> **Information supplied**:
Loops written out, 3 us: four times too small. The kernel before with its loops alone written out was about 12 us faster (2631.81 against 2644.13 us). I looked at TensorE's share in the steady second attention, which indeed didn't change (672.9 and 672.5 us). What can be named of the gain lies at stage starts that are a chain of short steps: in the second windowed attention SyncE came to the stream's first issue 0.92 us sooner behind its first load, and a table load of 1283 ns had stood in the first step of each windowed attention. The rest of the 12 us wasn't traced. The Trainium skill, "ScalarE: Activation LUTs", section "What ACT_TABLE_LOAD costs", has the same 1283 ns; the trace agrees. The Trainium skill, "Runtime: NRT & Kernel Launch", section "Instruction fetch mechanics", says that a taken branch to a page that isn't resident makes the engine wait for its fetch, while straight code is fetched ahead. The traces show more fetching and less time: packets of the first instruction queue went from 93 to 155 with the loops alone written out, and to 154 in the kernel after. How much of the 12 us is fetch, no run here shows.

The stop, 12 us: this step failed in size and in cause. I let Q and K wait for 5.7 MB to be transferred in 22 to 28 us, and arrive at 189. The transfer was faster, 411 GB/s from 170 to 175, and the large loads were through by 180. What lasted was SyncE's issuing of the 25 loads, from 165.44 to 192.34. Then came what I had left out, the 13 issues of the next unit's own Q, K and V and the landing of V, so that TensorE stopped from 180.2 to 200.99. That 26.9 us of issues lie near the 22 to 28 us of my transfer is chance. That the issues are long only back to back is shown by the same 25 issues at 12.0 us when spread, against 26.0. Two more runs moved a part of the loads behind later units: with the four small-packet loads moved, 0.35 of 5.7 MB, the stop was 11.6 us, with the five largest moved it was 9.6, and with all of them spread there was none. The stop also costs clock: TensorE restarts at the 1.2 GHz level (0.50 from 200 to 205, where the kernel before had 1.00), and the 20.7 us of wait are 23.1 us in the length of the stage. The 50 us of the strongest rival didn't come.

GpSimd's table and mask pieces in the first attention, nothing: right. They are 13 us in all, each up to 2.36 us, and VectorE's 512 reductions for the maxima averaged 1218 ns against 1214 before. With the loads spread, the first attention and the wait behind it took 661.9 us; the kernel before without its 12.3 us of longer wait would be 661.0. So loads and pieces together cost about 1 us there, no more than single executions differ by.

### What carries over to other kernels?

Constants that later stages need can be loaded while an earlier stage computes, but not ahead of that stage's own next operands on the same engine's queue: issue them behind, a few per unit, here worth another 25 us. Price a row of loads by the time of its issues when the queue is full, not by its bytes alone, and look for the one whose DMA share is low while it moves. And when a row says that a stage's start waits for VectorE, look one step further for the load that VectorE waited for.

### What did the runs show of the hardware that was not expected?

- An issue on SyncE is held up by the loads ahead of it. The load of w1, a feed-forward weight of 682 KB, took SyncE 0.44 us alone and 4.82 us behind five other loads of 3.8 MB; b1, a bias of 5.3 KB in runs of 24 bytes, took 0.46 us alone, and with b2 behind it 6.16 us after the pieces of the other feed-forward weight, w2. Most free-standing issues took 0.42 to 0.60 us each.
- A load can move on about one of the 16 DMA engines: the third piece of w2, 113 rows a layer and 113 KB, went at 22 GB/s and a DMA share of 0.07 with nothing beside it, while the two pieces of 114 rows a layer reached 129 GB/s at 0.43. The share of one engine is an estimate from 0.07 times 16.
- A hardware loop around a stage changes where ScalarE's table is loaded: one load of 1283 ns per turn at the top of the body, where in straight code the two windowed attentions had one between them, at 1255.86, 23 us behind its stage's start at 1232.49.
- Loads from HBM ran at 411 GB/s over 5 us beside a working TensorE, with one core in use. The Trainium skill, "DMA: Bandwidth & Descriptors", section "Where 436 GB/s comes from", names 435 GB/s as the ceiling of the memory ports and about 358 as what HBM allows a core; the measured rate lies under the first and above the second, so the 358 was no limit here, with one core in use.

> **Instructions for the task**: The records above need to be retyped exactly.

> **Result of the task**:
Loops written out, 3 us: four times too small. The kernel before with its loops alone written out was about 12 us faster (2631.81 against 2644.13 us). I looked at TensorE's share in the steady second attention, which indeed didn't change (672.9 and 672.5 us). What can be named of the gain lies at stage starts that are a chain of short steps: in the second windowed attention SyncE came to the stream's first issue 0.92 us sooner behind its first load, and a table load of 1283 ns had stood in the first step of each windowed attention. The rest of the 12 us wasn't traced. The Trainium skill, "ScalarE: Activation LUTs", section "What ACT_TABLE_LOAD costs", has the same 1283 ns; the trace agrees. The Trainium skill, "Runtime: NRT & Kernel Launch", section "Instruction fetch mechanics", says that a taken branch to a page that isn't resident makes the engine wait for its fetch, while straight code is fetched ahead. The traces show more fetching and less time: packets of the first instruction queue went from 93 to 155 with the loops alone written out, and to 154 in the kernel after. How much of the 12 us is fetch, no run here shows.

The stop, 12 us: this step failed in size and in cause. I let Q and K wait for 5.7 MB to be transferred in 22 to 28 us, and arrive at 189. The transfer was faster, 411 GB/s from 170 to 175, and the large loads were through by 180. What lasted was SyncE's issuing of the 25 loads, from 165.44 to 192.34. Then came what I had left out, the 13 issues of the next unit's own Q, K and V and the landing of V, so that TensorE stopped from 180.2 to 200.99. That 26.9 us of issues lie near the 22 to 28 us of my transfer is chance. That the issues are long only back to back is shown by the same 25 issues at 12.0 us when spread, against 26.0. Two more runs moved a part of the loads behind later units: with the four small-packet loads moved, 0.35 of 5.7 MB, the stop was 11.6 us, with the five largest moved it was 9.6, and with all of them spread there was none. The stop also costs clock: TensorE restarts at the 1.2 GHz level (0.50 from 200 to 205, where the kernel before had 1.00), and the 20.7 us of wait are 23.1 us in the length of the stage. The 50 us of the strongest rival didn't come.

GpSimd's table and mask pieces in the first attention, nothing: right. They are 13 us in all, each up to 2.36 us, and VectorE's 512 reductions for the maxima averaged 1218 ns against 1214 before. With the loads spread, the first attention and the wait behind it took 661.9 us; the kernel before without its 12.3 us of longer wait would be 661.0. So loads and pieces together cost about 1 us there, no more than single executions differ by.

### What carries over to other kernels?

Constants that later stages need can be loaded while an earlier stage computes, but not ahead of that stage's own next operands on the same engine's queue: issue them behind, a few per unit, here worth another 25 us. Price a row of loads by the time of its issues when the queue is full, not by its bytes alone, and look for the one whose DMA share is low while it moves. And when a row says that a stage's start waits for VectorE, look one step further for the load that VectorE waited for.

### What did the runs show of the hardware that was not expected?

- An issue on SyncE is held up by the loads ahead of it. The load of w1, a feed-forward weight of 682 KB, took SyncE 0.44 us alone and 4.82 us behind five other loads of 3.8 MB; b1, a bias of 5.3 KB in runs of 24 bytes, took 0.46 us alone, and with b2 behind it 6.16 us after the pieces of the other feed-forward weight, w2. Most free-standing issues took 0.42 to 0.60 us each.
- A load can move on about one of the 16 DMA engines: the third piece of w2, 113 rows a layer and 113 KB, went at 22 GB/s and a DMA share of 0.07 with nothing beside it, while the two pieces of 114 rows a layer reached 129 GB/s at 0.43. The share of one engine is an estimate from 0.07 times 16.
- A hardware loop around a stage changes where ScalarE's table is loaded: one load of 1283 ns per turn at the top of the body, where in straight code the two windowed attentions had one between them, at 1255.86, 23 us behind its stage's start at 1232.49.
- Loads from HBM ran at 411 GB/s over 5 us beside a working TensorE, with one core in use. The Trainium skill, "DMA: Bandwidth & Descriptors", section "Where 436 GB/s comes from", names 435 GB/s as the ceiling of the memory ports and about 358 as what HBM allows a core; the measured rate lies under the first and above the second, so the 358 was no limit here, with one core in use.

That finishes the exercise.